Biasanya ada sejumlah angka yang perlu dipahami dalam pola, baik itu sekelompok lompatan atau urutan. Anda dapat menyelesaikan masalah ini dengan membagi, mengalikan, mengurangkan, menjumlahkan, bilangan pecahan, atau persentase.

d. Tes Logika Deret Gambar (Penalaran)

Yang membedakan tes ini dengan tes logika aritmatika adalah menggunakan media gambar menggunakan 3 atau 2 dimensi. Kunci untuk menjawab tes ini adalah konsentrasi penuh, dan Anda harus mengamati polanya. Ingat, jangan lupakan detail kecil, seperti penempatan titik dan rotasi warna.

e. Tes Koran (Kraepelin/Pauli)

Anda hanya perlu menambahkan beberapa angka mulai dari 0-9 yang disusun secara vertikal. Namun, Anda juga perlu berhati-hati karena angka yang ditambahkan sebenarnya seperti koran yang diisi dengan angka.

Kuncinya adalah bekerja pada tempo Anda sendiri, jangan terpengaruh orang lain, jangan panik, jangan terlalu cepat atau lambat, dan yang terpenting pastikan tempo Anda tetap konsisten.

f. Psikotes Menggambar Orang atau Menggambar Pohon

Di sini Anda akan diminta untuk menggambar pohon gratis di kertas ukuran A4, kecuali pohon kelapa atau tanaman kecil. Gambar pohon yang dimaksud adalah pohon yang memiliki cabang.

Sebagai gambar manusia, gambarlah manusia secara proporsional dengan anggota tubuh yang penuh dan komposisi wajah yang seimbang. Evaluasi dari tes ini bukan berdasarkan kecantikan Anda tetapi akan menguji karakter dan kepribadian Anda.

g. Tes Edwards Personal Preference Schedule (EPPS)

Bisa dikatakan tes psikologi EPPS adalah soal yang paling mudah, namun Anda tidak bisa menjawabnya begitu saja. Cobalah untuk menjawab semua pertanyaan meskipun tidak sesuai dengan kepribadian Anda.

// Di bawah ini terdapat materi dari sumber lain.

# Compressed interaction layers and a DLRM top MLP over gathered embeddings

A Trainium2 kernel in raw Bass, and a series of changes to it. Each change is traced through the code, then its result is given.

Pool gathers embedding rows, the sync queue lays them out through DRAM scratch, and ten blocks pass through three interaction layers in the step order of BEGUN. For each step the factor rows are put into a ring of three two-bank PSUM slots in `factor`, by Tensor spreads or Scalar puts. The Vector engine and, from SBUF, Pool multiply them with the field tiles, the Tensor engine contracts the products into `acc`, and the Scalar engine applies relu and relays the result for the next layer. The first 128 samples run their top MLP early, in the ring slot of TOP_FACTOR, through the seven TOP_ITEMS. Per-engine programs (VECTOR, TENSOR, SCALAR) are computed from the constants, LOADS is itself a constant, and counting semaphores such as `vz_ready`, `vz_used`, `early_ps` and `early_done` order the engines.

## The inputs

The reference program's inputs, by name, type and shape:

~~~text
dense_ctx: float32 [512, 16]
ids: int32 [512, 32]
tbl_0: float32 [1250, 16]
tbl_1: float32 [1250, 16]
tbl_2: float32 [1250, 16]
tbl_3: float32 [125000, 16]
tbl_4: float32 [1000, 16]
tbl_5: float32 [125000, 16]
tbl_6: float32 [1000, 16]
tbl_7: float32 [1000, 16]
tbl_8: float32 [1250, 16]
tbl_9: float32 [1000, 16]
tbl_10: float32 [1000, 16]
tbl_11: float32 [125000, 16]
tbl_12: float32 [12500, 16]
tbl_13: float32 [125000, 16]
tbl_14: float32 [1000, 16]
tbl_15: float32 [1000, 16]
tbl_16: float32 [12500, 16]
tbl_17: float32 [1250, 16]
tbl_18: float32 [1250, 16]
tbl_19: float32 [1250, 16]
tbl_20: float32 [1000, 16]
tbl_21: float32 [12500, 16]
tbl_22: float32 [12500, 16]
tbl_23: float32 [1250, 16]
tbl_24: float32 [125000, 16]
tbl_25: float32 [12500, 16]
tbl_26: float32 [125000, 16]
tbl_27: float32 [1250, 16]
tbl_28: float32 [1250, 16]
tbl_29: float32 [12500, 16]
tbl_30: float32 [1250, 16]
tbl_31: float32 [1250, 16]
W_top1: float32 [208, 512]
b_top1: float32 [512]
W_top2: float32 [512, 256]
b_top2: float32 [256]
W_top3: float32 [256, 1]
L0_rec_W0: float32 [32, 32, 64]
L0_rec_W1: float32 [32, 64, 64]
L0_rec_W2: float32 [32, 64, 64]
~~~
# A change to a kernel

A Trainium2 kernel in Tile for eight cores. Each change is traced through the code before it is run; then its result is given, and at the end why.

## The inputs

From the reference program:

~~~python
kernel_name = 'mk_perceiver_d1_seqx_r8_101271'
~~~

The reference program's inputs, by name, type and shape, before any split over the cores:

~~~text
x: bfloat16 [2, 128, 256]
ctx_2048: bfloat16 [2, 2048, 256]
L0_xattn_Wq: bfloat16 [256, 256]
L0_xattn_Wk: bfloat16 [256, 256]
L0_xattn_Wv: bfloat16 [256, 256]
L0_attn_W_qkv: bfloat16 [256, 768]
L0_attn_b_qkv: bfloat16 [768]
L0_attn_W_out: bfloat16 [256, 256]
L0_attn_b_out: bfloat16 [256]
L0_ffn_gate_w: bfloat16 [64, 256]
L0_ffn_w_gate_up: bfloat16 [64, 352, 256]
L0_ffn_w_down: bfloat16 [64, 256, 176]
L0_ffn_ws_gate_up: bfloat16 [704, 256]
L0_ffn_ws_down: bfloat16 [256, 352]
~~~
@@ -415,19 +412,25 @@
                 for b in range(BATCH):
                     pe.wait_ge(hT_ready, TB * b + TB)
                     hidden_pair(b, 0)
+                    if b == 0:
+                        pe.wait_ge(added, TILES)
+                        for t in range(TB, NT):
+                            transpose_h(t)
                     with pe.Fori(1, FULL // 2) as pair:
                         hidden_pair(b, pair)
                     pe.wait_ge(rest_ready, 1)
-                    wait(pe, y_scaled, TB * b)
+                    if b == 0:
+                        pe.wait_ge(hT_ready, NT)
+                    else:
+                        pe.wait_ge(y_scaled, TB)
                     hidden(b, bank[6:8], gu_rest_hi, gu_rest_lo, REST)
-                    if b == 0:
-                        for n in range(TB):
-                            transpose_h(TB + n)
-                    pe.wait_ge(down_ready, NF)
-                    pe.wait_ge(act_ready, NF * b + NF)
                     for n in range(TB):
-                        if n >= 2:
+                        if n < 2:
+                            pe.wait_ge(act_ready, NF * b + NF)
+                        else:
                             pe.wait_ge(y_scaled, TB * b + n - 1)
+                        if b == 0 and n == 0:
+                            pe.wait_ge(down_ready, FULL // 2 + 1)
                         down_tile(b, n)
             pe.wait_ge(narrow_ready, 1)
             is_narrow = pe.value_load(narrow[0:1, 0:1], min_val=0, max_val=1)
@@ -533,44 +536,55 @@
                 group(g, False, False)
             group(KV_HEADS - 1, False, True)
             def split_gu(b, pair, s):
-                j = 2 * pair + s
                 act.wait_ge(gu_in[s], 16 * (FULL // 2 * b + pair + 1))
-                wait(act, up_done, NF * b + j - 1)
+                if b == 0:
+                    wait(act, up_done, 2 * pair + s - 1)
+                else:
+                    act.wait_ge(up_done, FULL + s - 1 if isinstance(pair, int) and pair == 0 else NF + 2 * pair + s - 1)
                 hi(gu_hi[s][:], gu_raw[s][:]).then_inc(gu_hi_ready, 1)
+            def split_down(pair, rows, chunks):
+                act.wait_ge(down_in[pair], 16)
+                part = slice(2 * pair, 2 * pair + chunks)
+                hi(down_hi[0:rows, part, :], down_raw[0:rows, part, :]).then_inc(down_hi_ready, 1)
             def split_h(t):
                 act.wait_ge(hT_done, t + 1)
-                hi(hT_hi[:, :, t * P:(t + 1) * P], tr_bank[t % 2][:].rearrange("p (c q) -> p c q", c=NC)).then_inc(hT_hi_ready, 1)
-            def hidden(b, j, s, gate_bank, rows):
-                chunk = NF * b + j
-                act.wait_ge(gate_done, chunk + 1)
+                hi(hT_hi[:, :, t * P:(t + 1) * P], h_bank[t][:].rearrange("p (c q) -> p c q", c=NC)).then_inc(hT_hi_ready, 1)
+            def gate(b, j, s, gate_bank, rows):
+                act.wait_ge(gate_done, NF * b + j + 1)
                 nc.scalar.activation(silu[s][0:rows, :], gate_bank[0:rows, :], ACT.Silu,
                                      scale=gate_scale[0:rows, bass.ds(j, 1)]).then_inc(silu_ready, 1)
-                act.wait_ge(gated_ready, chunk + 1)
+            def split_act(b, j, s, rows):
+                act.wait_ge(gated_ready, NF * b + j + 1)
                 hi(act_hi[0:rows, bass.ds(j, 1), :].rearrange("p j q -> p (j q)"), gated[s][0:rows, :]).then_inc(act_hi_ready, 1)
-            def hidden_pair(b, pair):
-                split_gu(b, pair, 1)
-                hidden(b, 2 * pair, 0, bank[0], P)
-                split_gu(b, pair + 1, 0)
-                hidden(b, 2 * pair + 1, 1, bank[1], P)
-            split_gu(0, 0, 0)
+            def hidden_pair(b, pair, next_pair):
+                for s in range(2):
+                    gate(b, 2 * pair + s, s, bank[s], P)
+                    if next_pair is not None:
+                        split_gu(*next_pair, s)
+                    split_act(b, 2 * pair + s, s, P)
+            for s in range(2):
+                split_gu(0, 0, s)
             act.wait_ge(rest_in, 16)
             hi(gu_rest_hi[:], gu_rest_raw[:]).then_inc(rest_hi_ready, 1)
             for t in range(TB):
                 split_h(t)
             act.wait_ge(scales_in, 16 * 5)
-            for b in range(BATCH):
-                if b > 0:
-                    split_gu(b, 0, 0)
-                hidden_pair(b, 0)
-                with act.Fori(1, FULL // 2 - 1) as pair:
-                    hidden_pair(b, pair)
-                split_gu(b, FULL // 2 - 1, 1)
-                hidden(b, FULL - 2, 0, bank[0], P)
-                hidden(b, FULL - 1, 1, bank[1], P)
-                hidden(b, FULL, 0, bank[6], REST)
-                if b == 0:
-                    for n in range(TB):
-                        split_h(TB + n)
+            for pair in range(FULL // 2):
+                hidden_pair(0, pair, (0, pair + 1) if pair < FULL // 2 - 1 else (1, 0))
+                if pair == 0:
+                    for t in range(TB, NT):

Karena begitu banyak pertanyaan yang diulang, mudah untuk mengetahui apakah Anda jujur ​​atau tidak saat menjawab. Tahap ini bertujuan untuk melihat kepribadian dan kesesuaian calon dengan tugas.

Kesimpulan

Sebelum melamar pekerjaan, Anda harus terlebih dahulu mengetahui jobdesk dari pekerjaan yang Anda cari. Anda hanya dapat mempelajari tentang tes psikologi ini. Jika Anda bisa mempelajarinya dengan benar, maka itu bisa diisi dengan lancar.

Dapatkan soal tes psikologi gratis disitus Golife.id

HRD juga dapat memilih apakah kepribadian Anda cocok dengan jenis pekerjaan yang Anda cari. Saya harap informasi ini dapat bermanfaat bagi Anda!